La nieve dejó de caer y el primer rayo de sol se asomó tímido por lo más alto de la montaña. Nilah dejó escapar un gemido al sentir la tibia calidez besando su piel. "Un poco más, sólo un poco más", se dijo, escarbando para hallar fuerzas con las que enfrentar al frío que se proponía a enterrarlo.

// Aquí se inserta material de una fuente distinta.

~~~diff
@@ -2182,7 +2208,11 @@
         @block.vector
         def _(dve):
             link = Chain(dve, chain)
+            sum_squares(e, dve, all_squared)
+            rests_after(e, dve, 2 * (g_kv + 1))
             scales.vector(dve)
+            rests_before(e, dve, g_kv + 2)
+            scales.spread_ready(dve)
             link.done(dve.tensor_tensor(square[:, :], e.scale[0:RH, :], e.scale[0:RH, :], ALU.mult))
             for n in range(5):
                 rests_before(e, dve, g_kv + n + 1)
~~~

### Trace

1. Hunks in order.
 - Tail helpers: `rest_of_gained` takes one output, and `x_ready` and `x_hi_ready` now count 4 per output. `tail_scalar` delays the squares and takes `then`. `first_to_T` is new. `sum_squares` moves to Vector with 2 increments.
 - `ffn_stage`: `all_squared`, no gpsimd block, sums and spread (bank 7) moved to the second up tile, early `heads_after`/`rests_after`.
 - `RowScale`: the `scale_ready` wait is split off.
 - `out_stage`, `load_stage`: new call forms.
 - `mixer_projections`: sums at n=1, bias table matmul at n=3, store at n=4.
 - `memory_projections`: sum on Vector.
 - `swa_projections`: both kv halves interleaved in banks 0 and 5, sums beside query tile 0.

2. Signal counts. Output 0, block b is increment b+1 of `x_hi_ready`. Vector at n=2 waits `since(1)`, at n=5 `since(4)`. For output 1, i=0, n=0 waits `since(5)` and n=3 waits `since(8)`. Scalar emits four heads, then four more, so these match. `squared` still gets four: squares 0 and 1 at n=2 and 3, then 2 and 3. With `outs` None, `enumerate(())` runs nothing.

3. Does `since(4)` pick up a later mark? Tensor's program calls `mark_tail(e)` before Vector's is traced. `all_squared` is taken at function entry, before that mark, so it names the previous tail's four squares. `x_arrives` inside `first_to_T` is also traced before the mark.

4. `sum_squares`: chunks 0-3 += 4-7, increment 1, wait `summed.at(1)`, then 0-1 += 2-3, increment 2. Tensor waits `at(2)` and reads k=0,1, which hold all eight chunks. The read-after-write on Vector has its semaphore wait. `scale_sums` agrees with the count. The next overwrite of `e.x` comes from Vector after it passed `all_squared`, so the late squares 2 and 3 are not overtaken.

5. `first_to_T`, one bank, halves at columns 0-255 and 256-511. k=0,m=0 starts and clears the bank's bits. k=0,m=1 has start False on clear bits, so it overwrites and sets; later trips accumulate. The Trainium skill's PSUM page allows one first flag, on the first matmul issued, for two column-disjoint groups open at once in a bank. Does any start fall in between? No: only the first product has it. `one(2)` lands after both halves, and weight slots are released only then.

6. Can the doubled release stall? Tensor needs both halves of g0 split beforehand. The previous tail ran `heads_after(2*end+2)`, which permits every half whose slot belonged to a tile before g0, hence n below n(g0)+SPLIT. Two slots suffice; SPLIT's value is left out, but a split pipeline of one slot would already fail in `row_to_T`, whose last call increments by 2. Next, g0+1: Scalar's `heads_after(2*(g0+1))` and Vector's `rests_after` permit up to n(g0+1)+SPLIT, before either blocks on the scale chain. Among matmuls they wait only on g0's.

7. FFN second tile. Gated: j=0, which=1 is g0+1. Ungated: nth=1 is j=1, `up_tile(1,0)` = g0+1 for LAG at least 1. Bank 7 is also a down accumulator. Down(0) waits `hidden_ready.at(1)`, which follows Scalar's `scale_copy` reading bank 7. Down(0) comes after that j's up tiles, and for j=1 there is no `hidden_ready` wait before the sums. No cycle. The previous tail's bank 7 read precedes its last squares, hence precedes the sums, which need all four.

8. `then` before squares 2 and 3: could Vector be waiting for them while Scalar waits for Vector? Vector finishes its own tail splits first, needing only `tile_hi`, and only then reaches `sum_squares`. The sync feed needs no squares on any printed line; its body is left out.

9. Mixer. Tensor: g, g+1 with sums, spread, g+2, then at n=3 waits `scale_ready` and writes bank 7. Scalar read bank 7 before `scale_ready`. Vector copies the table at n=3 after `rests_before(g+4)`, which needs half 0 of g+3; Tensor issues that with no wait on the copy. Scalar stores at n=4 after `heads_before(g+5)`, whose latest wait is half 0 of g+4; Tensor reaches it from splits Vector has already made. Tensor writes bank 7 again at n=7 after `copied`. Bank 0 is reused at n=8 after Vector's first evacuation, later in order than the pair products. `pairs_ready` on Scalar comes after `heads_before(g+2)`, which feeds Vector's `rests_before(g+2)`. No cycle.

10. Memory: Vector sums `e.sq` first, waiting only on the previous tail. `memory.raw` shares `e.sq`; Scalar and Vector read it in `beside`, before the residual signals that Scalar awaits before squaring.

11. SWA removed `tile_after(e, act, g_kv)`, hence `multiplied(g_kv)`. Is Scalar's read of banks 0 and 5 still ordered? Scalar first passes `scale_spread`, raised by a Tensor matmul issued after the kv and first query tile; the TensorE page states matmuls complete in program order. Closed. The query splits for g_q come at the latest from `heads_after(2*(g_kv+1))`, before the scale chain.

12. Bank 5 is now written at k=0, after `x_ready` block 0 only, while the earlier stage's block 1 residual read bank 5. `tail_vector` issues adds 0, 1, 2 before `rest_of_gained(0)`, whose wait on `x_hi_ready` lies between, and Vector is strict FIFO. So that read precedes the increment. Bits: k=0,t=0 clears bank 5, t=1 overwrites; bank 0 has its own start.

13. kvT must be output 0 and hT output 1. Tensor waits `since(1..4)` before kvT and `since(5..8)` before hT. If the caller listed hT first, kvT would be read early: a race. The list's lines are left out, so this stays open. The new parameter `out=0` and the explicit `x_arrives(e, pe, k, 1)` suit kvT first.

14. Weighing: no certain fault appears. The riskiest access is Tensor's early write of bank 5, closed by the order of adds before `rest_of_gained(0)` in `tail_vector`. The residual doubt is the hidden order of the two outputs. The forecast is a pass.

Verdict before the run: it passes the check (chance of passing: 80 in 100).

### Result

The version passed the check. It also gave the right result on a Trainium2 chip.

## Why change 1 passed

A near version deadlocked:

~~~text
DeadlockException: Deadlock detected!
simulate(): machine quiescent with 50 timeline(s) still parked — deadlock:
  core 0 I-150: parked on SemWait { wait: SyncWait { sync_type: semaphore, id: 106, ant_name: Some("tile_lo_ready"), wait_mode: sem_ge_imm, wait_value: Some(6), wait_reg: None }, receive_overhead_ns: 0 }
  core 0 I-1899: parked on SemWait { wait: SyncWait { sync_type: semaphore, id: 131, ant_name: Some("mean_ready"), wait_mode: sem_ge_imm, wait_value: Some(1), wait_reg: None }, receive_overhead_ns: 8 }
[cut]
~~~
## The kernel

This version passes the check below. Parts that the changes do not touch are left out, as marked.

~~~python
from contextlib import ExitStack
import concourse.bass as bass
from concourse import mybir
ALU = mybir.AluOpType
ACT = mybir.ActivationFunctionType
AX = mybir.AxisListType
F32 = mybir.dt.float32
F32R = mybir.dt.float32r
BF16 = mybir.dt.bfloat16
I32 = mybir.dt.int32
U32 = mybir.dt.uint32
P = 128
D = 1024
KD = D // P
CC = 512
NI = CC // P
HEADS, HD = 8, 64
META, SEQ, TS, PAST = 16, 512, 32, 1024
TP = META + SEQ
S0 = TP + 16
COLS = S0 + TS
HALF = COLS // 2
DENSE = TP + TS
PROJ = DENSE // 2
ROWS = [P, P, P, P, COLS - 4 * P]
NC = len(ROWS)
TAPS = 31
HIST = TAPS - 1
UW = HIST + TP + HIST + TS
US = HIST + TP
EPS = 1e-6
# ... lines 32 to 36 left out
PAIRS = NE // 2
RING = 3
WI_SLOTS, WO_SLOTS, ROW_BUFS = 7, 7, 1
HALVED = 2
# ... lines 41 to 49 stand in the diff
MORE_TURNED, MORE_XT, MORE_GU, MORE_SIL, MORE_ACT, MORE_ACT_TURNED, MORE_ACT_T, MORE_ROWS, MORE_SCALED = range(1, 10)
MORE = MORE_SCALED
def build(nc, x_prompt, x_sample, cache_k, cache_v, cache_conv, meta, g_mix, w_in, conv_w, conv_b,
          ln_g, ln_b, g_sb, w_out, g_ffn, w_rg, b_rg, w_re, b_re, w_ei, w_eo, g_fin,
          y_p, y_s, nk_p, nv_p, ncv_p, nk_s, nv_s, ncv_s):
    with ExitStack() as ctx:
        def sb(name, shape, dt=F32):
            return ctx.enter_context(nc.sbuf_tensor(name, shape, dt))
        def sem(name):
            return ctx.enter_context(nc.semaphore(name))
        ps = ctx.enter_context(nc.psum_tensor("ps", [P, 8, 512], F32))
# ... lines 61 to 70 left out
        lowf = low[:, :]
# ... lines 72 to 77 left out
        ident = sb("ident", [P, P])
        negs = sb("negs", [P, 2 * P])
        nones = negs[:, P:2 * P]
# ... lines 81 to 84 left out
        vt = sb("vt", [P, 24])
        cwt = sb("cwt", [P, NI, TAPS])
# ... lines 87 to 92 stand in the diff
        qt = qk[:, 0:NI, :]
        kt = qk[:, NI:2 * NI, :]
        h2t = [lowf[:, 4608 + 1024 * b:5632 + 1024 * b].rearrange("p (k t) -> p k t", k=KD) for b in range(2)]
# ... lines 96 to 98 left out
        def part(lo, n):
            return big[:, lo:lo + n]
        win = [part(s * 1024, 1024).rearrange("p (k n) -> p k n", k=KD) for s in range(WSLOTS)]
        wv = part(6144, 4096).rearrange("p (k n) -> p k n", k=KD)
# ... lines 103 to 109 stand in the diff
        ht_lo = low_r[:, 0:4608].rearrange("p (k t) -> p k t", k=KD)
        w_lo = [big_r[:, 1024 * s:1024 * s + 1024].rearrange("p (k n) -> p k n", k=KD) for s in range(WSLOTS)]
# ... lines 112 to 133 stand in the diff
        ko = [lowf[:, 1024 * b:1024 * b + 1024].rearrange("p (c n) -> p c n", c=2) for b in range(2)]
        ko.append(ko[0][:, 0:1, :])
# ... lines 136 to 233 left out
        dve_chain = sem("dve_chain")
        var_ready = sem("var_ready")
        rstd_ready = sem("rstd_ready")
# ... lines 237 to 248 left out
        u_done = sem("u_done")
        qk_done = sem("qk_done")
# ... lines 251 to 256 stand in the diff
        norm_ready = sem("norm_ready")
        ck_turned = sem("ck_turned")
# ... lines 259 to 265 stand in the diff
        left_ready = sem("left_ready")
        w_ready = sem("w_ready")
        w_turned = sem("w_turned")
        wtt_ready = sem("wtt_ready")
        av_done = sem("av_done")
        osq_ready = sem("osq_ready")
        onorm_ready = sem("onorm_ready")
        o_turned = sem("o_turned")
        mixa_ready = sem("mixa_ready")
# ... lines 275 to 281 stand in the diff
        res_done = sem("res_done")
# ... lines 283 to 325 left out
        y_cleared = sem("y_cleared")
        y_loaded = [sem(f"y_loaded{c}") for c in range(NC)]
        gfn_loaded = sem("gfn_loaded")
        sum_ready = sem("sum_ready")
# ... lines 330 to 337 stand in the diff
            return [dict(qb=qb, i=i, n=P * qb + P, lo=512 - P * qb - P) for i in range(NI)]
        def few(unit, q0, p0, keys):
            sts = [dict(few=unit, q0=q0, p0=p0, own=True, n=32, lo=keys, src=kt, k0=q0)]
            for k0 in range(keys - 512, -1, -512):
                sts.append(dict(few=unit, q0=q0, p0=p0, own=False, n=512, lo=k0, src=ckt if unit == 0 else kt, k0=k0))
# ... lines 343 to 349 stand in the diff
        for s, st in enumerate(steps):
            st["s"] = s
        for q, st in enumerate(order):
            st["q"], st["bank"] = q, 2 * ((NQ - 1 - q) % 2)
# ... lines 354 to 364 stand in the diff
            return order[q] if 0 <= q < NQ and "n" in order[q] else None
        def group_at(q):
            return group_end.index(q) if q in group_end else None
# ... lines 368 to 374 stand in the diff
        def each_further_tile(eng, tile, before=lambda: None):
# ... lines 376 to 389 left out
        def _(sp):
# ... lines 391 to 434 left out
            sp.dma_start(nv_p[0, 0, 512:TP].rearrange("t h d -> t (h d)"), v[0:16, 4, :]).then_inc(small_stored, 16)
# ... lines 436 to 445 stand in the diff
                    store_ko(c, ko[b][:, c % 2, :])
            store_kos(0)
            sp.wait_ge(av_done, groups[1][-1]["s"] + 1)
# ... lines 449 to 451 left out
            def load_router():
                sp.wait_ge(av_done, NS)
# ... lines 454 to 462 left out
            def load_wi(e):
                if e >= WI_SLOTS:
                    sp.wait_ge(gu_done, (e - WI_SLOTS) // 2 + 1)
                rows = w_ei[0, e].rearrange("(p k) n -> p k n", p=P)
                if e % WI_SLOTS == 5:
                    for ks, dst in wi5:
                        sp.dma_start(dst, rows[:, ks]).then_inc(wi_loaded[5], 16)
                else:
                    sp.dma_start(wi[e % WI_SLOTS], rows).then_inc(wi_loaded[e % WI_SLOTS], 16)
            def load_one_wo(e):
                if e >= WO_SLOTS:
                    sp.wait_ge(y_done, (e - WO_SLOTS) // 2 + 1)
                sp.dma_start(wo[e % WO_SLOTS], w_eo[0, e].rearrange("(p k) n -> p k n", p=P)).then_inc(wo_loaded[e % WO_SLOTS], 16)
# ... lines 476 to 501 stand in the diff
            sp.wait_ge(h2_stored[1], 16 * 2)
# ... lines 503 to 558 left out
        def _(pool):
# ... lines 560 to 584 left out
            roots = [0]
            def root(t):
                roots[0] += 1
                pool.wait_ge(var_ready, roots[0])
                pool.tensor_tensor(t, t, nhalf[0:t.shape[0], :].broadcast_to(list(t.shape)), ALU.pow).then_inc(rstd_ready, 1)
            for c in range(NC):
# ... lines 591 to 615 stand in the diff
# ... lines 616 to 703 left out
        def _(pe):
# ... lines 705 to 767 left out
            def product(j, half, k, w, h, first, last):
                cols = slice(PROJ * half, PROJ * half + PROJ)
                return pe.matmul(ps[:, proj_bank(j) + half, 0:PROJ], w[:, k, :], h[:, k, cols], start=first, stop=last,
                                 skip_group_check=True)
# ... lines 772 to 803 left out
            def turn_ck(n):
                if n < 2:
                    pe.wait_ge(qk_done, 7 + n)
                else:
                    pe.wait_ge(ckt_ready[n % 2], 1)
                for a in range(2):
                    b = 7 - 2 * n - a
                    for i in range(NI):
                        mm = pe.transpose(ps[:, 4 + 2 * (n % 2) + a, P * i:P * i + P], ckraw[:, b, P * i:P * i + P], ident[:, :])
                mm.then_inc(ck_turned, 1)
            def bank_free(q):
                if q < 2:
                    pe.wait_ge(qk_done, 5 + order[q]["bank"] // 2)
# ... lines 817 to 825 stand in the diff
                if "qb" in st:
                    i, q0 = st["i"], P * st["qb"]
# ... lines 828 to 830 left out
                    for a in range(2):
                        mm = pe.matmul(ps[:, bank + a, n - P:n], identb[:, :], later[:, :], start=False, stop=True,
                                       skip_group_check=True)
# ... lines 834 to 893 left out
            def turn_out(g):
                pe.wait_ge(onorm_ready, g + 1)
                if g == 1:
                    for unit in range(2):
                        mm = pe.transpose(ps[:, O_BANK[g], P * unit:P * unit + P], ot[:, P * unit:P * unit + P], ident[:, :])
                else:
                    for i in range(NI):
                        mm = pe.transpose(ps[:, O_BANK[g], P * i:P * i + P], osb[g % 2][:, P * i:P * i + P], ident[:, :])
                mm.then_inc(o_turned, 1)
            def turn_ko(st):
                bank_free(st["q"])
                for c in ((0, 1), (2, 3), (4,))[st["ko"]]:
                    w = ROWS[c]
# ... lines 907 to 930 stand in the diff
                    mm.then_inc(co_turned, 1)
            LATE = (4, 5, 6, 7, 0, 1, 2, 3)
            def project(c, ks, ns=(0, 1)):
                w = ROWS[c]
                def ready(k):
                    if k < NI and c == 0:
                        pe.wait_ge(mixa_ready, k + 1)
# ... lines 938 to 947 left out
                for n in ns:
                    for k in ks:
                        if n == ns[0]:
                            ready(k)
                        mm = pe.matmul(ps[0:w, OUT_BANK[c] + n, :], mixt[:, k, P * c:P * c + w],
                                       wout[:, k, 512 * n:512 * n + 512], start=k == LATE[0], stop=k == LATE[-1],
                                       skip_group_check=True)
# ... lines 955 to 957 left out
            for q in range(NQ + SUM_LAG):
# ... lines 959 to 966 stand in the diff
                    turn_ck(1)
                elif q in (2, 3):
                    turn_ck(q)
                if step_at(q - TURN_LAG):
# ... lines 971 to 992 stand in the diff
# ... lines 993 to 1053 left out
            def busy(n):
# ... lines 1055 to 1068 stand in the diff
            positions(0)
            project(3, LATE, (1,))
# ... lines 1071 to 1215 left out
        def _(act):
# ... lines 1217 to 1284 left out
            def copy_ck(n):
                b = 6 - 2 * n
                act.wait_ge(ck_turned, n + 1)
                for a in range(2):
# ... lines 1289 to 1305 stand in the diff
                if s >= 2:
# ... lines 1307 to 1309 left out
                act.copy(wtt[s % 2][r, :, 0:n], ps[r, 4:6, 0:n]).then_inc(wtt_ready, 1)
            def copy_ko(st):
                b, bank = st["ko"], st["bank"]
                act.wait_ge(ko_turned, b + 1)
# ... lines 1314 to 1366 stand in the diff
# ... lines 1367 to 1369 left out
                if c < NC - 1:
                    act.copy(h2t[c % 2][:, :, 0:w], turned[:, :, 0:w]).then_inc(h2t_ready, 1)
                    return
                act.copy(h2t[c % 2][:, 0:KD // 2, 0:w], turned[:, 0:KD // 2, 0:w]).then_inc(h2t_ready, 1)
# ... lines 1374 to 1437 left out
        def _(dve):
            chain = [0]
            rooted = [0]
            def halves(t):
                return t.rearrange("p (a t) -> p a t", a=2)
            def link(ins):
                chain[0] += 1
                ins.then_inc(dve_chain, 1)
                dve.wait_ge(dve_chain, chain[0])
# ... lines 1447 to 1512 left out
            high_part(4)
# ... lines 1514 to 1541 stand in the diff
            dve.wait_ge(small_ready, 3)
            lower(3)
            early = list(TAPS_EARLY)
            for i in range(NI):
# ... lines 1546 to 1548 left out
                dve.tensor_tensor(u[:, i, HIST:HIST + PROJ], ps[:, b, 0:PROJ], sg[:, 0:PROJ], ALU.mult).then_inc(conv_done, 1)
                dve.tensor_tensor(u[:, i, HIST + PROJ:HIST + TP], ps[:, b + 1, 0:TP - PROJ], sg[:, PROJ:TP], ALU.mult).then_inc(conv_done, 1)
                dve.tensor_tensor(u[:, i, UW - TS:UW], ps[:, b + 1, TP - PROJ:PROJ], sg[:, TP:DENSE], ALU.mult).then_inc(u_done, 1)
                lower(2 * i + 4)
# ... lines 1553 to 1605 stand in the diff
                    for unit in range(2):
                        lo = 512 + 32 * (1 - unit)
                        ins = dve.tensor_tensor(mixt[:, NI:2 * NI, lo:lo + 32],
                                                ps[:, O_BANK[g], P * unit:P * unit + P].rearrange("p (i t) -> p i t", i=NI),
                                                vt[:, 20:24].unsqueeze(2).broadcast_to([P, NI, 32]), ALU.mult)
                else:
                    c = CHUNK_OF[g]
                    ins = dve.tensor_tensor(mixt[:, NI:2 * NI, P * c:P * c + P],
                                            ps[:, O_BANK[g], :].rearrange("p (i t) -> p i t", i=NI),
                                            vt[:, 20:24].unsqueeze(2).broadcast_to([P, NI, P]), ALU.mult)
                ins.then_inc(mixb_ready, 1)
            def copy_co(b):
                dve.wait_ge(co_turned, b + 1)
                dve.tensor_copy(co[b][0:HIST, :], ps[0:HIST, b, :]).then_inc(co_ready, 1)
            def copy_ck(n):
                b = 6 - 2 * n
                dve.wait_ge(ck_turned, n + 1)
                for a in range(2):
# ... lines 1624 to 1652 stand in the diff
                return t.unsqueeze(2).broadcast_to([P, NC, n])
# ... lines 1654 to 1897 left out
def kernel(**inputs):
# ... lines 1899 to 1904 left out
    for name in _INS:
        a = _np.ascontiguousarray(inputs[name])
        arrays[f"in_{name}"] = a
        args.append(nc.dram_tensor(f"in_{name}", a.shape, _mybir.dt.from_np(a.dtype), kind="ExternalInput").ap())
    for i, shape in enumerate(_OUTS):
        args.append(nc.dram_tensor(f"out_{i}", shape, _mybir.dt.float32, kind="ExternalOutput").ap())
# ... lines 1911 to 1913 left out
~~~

Atravesó desnudo los helechos con total indiferencia y confianza, sintiéndose más perteneciente a ese lugar que las mismas plantas. Él estaba desde mucho antes ahí. Llegó al viejo hogar, el lugar donde todos esos recuerdos de la infancia cobraban vida, pensando en lo acogedor que sería cuando un día llegara y alguien le recibiera con un: "bienvenido a casa". Suspiró, agitando levemente la cabeza. Si comenzaba a pensar así su cordura no duraría mucho. Intentó dejar de lado esos pensamientos —más tortuosos que bellos— y se dirigió al patio trasero de su cabaña, donde se puso a cortar un montón de leña. El ruido de la madera quebrándose le relajó, pero no impidió que percibiera cierta presencia que se aproximaba. Siguió impasible con su tarea, incluso cuando unos pies masculinos y sucios aparecieron en su campo de visión, haciendo crujir la nieve debajo del aparecido.

—Es muy temprano para tener pensamientos negativos, Nilah Velkan. Apestas a depresión.

Unas gotitas rojas cayeron alrededor de los pies. El aludido pareció no advertir la presencia o voz del visitante, ni alarmarse por la fragante sangre. Cuando el pie comenzó a repiquetear contra el suelo, impaciente, el nombrado recién se dignó a contestar.